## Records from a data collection

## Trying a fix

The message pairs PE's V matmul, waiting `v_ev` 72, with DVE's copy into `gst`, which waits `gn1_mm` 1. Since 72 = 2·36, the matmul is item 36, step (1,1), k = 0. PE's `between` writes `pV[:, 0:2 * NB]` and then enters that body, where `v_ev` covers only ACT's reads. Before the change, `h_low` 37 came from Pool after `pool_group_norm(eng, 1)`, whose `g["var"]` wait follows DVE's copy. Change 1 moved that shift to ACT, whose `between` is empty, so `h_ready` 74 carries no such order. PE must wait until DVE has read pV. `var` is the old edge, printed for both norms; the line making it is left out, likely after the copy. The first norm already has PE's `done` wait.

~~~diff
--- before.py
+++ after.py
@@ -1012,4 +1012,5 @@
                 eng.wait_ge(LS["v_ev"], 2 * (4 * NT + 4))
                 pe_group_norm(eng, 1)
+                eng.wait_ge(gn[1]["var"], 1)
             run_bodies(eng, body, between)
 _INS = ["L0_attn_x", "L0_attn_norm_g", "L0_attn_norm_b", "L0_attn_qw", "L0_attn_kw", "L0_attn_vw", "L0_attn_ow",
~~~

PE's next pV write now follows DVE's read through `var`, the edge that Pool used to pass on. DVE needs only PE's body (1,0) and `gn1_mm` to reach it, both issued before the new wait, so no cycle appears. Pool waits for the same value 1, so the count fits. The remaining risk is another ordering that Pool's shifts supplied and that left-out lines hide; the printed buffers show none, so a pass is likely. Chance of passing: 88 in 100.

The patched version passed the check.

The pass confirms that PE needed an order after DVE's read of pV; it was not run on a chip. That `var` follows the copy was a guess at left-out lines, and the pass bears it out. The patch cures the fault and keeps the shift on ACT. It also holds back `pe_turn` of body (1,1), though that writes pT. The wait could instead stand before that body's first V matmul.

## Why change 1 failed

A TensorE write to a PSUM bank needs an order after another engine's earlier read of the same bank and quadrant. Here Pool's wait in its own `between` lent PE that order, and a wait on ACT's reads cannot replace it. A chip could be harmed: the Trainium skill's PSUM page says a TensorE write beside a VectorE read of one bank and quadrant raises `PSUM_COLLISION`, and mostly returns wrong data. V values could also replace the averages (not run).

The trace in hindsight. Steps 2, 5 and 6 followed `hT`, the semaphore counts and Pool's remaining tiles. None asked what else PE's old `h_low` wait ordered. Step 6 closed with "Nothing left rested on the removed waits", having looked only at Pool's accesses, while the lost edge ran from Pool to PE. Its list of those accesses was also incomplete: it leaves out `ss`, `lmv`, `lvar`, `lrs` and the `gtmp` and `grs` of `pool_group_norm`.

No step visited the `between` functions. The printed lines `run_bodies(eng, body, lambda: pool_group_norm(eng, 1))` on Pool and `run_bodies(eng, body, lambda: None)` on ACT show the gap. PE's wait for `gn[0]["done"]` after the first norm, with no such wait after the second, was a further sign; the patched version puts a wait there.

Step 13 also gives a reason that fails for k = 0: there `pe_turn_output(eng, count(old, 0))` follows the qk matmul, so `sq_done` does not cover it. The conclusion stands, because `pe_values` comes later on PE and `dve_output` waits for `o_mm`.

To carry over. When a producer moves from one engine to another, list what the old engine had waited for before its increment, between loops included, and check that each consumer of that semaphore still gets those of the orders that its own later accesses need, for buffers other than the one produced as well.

---

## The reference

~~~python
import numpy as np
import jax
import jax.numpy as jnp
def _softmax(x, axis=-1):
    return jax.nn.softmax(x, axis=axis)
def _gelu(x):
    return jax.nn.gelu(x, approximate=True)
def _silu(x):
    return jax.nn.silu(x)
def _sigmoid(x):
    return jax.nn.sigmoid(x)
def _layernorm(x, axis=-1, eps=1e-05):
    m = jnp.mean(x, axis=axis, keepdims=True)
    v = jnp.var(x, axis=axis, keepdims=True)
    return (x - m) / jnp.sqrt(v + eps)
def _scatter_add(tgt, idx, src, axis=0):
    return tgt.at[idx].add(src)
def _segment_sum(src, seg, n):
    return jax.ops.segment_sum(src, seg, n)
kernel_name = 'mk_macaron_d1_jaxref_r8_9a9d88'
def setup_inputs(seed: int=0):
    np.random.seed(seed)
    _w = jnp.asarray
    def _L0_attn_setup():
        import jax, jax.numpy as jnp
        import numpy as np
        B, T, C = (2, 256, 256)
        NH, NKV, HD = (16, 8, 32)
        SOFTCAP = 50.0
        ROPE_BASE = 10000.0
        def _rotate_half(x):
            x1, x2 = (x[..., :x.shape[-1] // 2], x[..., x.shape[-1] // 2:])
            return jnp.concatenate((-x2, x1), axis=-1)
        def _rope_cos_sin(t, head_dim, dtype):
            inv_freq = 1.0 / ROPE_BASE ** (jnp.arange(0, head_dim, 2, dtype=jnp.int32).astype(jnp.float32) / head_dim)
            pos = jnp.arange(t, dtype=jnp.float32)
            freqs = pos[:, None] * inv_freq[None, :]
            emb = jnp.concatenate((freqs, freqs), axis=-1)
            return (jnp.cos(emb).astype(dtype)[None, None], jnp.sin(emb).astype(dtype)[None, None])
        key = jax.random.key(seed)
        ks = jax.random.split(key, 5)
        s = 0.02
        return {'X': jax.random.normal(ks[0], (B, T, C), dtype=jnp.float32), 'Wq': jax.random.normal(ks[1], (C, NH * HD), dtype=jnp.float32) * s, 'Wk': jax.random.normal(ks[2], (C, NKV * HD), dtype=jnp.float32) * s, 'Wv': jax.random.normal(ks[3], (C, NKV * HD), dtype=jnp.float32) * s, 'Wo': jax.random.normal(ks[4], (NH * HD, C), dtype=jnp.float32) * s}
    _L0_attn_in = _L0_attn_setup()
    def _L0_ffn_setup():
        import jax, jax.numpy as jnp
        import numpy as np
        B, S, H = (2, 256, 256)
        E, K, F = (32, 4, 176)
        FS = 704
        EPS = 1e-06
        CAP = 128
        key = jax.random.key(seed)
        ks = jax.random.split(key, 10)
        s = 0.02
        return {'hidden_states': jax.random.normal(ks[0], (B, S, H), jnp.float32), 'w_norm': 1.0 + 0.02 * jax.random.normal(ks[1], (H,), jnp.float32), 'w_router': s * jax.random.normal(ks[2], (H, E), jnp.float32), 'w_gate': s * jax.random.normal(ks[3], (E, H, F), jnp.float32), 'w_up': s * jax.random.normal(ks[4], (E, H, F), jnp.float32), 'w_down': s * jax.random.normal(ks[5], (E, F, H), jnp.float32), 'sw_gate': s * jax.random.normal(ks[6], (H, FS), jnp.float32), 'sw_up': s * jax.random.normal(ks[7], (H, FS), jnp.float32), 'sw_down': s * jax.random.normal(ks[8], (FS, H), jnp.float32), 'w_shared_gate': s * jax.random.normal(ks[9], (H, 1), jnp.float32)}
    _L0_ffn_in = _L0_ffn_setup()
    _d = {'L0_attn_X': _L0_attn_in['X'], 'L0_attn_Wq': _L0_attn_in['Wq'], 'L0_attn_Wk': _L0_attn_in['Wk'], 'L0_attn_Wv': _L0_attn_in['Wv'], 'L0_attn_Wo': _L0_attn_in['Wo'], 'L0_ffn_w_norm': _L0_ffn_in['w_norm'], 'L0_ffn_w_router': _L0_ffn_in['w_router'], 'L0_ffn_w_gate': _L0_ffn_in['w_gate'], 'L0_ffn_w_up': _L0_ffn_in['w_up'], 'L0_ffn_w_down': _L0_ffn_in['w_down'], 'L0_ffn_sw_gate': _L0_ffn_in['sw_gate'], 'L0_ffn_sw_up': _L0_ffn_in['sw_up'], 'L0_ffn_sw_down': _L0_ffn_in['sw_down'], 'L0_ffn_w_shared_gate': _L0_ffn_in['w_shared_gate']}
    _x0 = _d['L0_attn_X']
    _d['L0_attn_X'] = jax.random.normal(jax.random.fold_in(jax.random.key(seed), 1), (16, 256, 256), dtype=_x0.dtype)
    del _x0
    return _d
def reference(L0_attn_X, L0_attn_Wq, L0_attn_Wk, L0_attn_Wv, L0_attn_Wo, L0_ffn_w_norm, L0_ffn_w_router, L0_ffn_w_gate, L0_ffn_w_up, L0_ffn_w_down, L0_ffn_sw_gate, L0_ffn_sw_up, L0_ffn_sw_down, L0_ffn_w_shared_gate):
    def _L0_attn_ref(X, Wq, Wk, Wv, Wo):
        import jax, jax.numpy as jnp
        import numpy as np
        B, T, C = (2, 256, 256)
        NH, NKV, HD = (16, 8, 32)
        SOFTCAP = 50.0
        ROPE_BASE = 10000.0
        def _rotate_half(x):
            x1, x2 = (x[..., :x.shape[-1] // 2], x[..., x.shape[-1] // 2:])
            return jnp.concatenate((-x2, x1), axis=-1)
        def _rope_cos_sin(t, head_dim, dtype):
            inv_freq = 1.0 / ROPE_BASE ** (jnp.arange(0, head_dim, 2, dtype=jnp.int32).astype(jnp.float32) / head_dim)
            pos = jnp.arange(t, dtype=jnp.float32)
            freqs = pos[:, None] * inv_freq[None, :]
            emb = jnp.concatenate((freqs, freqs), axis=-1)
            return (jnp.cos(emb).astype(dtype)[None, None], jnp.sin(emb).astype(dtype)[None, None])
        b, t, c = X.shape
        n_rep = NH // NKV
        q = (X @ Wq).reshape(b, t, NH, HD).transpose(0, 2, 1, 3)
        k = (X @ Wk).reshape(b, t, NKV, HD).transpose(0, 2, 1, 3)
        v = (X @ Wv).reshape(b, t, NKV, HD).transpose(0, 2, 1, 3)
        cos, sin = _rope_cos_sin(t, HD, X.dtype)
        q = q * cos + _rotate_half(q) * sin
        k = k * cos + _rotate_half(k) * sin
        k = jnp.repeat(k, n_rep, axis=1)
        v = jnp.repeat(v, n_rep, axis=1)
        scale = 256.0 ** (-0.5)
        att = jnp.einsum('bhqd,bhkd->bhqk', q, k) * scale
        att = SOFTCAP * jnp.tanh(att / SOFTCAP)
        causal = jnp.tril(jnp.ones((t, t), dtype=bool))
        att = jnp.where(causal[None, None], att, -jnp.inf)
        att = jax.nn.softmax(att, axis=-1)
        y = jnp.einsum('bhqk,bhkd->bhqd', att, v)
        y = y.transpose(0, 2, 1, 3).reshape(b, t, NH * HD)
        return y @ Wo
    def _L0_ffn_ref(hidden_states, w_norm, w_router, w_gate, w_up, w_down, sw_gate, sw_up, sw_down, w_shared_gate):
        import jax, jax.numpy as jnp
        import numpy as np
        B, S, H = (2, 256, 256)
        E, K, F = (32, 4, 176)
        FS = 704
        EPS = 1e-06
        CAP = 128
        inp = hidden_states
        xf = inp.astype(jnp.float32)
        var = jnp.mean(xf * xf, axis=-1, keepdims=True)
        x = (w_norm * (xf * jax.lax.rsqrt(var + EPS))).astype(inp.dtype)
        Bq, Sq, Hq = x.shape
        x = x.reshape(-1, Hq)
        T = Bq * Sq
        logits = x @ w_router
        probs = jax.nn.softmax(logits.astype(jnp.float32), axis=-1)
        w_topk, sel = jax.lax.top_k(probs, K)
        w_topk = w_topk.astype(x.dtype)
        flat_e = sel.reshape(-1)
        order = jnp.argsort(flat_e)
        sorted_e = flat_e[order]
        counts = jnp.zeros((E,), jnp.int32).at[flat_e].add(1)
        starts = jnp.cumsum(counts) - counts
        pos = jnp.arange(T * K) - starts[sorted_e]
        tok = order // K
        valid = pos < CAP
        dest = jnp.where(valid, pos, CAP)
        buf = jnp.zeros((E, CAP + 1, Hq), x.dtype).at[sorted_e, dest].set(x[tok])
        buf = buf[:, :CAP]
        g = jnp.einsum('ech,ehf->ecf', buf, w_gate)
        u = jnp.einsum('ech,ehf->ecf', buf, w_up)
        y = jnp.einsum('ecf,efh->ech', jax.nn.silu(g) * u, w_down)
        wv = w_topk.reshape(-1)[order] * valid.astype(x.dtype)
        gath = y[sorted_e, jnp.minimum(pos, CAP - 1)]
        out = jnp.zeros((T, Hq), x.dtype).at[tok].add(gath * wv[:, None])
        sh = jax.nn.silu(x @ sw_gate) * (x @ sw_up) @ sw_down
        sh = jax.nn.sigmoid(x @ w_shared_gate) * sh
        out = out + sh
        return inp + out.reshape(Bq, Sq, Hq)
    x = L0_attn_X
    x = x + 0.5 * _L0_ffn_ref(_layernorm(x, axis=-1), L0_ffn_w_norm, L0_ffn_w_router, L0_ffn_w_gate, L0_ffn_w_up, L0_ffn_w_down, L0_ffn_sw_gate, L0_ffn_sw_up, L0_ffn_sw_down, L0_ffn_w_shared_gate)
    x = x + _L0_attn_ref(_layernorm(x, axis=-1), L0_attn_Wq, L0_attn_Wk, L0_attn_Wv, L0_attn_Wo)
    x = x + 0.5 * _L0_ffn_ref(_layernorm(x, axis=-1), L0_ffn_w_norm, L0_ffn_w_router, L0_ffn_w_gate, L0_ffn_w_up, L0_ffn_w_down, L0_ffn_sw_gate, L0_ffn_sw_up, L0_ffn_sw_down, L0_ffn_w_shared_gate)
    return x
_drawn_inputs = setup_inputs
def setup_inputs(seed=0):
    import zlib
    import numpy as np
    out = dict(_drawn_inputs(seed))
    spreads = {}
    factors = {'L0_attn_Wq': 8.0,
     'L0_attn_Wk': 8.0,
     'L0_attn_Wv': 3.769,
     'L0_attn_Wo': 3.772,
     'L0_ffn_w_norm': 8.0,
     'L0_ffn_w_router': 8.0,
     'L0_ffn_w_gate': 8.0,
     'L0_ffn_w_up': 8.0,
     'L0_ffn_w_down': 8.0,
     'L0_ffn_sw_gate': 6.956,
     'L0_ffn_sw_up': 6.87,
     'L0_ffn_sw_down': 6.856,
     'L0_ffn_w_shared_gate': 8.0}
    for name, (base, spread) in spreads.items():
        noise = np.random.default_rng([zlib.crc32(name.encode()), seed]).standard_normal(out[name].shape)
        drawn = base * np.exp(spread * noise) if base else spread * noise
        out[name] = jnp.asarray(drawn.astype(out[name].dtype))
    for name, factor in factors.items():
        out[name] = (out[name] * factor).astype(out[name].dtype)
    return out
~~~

## Task item
Reply with nothing but a number. State how many lines in the records hold the word "probs".

## Your response
2